Center for Precision Medicine, Seoul National University Hospital, Seoul, Korea.
Division of Biomedical Informatics, Seoul National University Biomedical Informatics and Systems Biomedical Informatics Research Center, Seoul National University College of Medicine, Seoul, Korea.
J Korean Med Sci. 2020 Mar 30;35(12):e78. doi: 10.3346/jkms.2020.35.e78.
Human leukocyte antigen (HLA) typing is important for transplant patients to prevent a severe mismatch reaction, and the result can also support the diagnosis of various disease or prediction of drug side effects. However, such secondary applications of HLA typing results are limited because they are typically provided in free-text format or PDFs on electronic medical records. We here propose a method to convert HLA genotype information stored in an unstructured format into a reusable structured format by extracting serotype/allele information.
We queried HLA typing reports from the clinical data warehouse of Seoul National University Hospital (SUPPREME) from 2000 to 2018 as a rule-development data set (64,024 reports) and from the most recent year (6,181 reports) as a test set. We used a rule-based natural language approach using a Python regex function to extract the 1) number of patients in the report, 2) clinical characteristics such as indication of the HLA testing, and 3) precise HLA genotypes. The performance of the rules and codes was evaluated by comparison between the extracted results from the test set and a validation set generated by manual curation.
Among 11,287 reports for development set and 1,107 for the test set describing HLA typing for a single patient, iterative rule generation developed 124 extracting rules and 8 cleaning rules for HLA genotypes. Application of these rules extracted HLA genotypes with 0.892-0.999 precision and 0.795-0.998 recall for the five HLA genes.
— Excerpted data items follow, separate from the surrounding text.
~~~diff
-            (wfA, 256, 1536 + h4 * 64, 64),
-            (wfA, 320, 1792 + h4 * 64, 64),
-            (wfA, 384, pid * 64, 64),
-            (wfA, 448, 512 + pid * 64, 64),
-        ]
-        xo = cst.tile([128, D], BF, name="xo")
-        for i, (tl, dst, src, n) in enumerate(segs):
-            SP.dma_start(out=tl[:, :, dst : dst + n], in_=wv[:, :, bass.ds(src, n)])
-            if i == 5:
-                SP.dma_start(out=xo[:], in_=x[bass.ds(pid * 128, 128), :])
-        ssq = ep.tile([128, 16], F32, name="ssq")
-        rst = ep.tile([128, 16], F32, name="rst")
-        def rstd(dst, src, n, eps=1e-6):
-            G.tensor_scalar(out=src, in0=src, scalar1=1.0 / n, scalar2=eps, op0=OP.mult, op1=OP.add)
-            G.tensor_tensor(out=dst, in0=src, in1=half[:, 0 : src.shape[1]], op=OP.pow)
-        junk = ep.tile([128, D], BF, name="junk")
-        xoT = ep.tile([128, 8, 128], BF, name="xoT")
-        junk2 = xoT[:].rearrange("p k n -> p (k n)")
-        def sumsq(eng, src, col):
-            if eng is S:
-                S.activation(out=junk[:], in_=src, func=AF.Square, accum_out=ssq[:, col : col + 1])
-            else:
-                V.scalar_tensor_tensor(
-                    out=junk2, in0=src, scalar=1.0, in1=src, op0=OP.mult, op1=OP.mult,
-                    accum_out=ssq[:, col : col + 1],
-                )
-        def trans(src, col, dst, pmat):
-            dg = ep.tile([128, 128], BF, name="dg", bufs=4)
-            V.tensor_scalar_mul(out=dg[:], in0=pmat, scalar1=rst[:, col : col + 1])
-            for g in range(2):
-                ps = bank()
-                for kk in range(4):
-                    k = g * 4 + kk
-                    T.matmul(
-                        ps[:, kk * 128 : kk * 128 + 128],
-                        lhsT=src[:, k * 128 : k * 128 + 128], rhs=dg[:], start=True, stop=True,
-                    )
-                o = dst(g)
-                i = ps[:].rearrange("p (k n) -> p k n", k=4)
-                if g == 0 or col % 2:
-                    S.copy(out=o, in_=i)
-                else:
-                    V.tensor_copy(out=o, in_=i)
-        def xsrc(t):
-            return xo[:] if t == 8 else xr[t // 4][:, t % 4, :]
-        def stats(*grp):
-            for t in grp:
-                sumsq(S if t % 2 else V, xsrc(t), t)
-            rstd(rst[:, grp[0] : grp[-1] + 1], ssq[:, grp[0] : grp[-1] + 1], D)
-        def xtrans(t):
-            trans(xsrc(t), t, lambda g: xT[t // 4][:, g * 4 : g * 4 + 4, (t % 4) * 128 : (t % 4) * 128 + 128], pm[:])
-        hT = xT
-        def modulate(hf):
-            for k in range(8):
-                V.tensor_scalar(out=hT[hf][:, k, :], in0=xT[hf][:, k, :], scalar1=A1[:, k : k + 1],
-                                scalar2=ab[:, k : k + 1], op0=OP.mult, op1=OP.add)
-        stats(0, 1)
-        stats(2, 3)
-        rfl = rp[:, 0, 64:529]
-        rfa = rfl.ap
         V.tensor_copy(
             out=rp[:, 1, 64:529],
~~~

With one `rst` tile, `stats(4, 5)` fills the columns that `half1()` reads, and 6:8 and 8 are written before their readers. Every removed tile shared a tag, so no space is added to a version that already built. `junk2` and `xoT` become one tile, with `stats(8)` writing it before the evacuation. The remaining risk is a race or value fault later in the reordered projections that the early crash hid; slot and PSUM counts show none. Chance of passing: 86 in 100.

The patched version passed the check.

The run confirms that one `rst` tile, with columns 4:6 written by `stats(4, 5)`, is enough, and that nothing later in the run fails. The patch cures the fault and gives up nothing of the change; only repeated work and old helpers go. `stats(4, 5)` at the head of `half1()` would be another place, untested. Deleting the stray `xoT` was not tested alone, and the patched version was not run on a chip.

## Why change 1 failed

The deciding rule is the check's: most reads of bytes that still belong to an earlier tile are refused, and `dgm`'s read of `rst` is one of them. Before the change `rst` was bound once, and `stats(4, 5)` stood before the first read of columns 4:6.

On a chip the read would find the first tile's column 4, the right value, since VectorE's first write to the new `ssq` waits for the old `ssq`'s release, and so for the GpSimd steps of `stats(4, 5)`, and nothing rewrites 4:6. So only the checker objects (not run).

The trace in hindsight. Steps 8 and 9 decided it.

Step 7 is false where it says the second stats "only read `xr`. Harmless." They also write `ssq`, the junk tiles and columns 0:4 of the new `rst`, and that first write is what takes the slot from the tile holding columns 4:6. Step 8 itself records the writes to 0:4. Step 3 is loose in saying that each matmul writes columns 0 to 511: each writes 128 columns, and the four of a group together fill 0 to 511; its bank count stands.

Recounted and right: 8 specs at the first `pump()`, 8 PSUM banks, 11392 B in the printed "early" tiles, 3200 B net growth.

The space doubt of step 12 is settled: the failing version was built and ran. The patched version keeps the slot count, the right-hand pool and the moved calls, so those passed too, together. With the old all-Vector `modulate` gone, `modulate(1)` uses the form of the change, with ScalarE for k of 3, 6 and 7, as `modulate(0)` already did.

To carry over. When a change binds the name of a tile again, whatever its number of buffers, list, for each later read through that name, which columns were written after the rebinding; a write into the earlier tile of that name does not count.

The precision and recall of the extracting rules for the number of patients in a report were 0.997 and 0.994 and those for the clinical variable extraction were 0.997 and 0.992, respectively. All extracted HLA alleles and serotypes were transformed according to formal HLA nomenclature by the cleaning rules.
The rule-based HLA genotype extraction method shows reliable accuracy. We believe that there are significant number of patients who takes profit when this under-used genetic information will be return to them.
人类白细胞抗原(HLA)分型对于移植患者非常重要,可以防止严重的不匹配反应,其结果还可以支持各种疾病的诊断或预测药物副作用。然而,由于 HLA 分型结果通常以电子病历中的自由文本格式或 PDF 形式提供,因此这些次要应用受到限制。我们在此提出一种方法,通过提取血清型/等位基因信息,将存储在非结构化格式中的 HLA 基因型信息转换为可重复使用的结构化格式。
我们从 2000 年至 2018 年,从首尔国立大学医院(SUPPREME)的临床数据仓库中查询 HLA 分型报告作为规则开发数据集(64024 份报告),并从最近一年(6181 份报告)作为测试集。我们使用基于规则的自然语言方法,使用 Python regex 函数提取以下信息:1)报告中的患者数量;2)HLA 测试的临床特征,如测试指征;3)精确的 HLA 基因型。通过将测试集中提取的结果与通过手动策展生成的验证集进行比较,评估规则和代码的性能。
在开发数据集的 11287 份和测试数据集的 1107 份描述单个患者 HLA 分型的报告中,迭代规则生成了 124 个提取规则和 8 个 HLA 基因型清洗规则。应用这些规则提取 HLA 基因型的精度为 0.892-0.999,召回率为 0.795-0.998,适用于五个 HLA 基因。报告中患者数量的提取规则的精度和召回率分别为 0.997 和 0.994,临床变量提取的规则的精度和召回率分别为 0.997 和 0.992。所有提取的 HLA 等位基因和血清型均根据正式的 HLA 命名法通过清洗规则进行转换。
基于规则的 HLA 基因型提取方法具有可靠的准确性。我们相信,当这些未充分利用的遗传信息返还给患者时,会有大量患者从中受益。